-
Notifications
You must be signed in to change notification settings - Fork 6.4k
Description
NB these are the same symptoms, and a similar test setup, as we saw in #21189 but this reproduces with newer releases including RELEASE.2025-07-23T15-54-02Z in which #21189 is fixed.
Expected Behavior
If a multipart upload is initiated and then successfully aborted, it should not be returned in subsequent listings of the active uploads.

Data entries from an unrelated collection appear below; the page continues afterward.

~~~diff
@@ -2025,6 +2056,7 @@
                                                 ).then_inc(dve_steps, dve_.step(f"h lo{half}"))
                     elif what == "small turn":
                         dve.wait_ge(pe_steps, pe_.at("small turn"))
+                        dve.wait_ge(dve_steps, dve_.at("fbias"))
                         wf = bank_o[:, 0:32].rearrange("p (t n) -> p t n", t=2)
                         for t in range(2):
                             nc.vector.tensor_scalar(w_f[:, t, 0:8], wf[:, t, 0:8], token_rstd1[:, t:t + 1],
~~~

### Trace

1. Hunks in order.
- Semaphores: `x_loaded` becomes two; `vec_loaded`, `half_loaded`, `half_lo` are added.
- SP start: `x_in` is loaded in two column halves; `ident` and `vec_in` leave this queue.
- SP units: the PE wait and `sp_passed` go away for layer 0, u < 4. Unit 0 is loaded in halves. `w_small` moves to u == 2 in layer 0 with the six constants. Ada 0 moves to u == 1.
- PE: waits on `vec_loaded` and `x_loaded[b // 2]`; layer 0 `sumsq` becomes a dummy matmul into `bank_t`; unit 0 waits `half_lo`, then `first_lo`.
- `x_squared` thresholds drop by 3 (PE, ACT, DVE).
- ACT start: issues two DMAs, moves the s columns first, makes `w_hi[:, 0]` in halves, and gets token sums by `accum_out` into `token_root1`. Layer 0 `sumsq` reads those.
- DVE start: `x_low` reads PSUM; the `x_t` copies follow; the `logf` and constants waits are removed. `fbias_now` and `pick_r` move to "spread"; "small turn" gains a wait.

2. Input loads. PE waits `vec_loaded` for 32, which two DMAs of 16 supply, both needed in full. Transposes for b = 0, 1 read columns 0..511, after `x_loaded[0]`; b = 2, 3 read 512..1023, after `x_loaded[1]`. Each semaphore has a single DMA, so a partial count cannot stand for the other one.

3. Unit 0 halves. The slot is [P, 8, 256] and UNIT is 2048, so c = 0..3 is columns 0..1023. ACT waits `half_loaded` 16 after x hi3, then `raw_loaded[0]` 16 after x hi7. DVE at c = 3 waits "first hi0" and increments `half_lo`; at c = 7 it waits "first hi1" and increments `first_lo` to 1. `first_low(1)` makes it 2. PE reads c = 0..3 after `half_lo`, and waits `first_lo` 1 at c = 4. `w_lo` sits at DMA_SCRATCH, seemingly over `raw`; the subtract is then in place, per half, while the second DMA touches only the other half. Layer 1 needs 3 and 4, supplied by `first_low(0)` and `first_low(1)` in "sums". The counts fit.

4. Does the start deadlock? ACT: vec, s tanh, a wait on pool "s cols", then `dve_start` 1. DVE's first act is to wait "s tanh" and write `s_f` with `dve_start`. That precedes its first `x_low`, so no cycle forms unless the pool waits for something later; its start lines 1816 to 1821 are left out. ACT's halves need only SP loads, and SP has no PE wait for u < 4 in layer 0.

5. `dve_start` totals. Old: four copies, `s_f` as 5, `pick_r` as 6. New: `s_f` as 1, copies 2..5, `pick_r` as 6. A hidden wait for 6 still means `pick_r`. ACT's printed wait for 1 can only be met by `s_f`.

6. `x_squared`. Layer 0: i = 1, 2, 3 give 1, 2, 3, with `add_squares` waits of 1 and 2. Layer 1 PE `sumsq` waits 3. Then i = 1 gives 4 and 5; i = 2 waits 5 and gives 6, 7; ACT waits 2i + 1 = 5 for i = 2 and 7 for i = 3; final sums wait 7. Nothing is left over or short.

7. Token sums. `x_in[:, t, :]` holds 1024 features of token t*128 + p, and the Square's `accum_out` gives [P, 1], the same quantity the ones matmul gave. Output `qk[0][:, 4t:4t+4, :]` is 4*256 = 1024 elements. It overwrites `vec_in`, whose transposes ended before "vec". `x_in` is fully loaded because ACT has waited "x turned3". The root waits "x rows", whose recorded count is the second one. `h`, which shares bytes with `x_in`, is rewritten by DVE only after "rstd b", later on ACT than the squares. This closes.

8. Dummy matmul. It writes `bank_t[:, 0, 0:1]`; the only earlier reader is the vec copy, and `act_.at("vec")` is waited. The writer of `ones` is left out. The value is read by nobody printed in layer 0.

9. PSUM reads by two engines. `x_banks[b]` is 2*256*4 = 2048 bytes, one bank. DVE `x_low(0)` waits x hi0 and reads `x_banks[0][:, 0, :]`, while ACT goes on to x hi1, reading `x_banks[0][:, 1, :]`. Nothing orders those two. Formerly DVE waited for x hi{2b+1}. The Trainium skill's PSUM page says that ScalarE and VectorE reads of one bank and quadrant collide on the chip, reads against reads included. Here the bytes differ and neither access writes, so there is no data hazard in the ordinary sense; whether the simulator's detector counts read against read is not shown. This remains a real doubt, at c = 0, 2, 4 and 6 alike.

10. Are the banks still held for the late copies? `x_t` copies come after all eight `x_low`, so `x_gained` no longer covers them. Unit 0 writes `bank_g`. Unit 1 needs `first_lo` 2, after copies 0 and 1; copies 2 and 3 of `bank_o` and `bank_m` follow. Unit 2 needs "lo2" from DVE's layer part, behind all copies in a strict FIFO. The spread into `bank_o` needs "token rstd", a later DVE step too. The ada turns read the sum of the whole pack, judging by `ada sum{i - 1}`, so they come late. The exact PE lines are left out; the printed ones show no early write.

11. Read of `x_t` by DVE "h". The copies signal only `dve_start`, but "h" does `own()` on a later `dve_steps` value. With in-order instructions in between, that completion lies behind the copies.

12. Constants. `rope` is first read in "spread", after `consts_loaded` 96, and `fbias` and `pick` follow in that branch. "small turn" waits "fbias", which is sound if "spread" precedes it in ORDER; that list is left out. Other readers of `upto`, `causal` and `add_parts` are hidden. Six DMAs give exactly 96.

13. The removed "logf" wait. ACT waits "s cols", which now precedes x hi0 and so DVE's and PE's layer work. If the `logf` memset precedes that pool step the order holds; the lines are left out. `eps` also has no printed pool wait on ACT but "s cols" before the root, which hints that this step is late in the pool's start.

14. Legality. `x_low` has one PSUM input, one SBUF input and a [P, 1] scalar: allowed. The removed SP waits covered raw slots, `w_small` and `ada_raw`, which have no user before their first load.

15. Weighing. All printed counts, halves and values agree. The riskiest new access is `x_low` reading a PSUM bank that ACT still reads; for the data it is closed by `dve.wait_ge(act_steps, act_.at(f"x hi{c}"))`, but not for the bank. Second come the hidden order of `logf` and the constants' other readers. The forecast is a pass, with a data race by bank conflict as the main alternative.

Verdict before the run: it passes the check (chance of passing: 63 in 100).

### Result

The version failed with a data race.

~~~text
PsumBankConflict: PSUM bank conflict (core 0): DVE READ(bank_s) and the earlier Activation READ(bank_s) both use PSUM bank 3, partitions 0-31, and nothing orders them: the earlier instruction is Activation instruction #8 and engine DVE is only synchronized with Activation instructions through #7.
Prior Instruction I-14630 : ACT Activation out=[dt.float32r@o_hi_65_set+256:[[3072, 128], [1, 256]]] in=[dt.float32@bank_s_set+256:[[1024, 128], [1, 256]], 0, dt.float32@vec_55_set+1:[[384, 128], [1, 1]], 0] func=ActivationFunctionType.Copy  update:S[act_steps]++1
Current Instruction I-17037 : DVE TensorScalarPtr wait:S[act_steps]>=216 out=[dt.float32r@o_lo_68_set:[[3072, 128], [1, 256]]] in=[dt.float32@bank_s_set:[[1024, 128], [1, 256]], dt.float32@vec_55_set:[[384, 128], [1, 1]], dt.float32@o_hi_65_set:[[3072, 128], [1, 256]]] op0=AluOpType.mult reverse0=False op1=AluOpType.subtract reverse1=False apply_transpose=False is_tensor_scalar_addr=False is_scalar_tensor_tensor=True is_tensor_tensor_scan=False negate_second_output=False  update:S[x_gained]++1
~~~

Moreover, any data related to the aborted upload should be removed from disk (or at least moved to .trash).
Current Behavior
In a case where we initiate a multipart upload, then upload a part while concurrently calling both the AbortMultipartUpload and ListMultipartUploads APIs, we extremely rarely receive a successful 204 No Content response to the AbortMultipartUpload request but without the upload being cleaned up properly. In particular, it continues to be returned by subsequent calls to the ListMultipartUploads API, and appears to leave the uploaded data on disk forever.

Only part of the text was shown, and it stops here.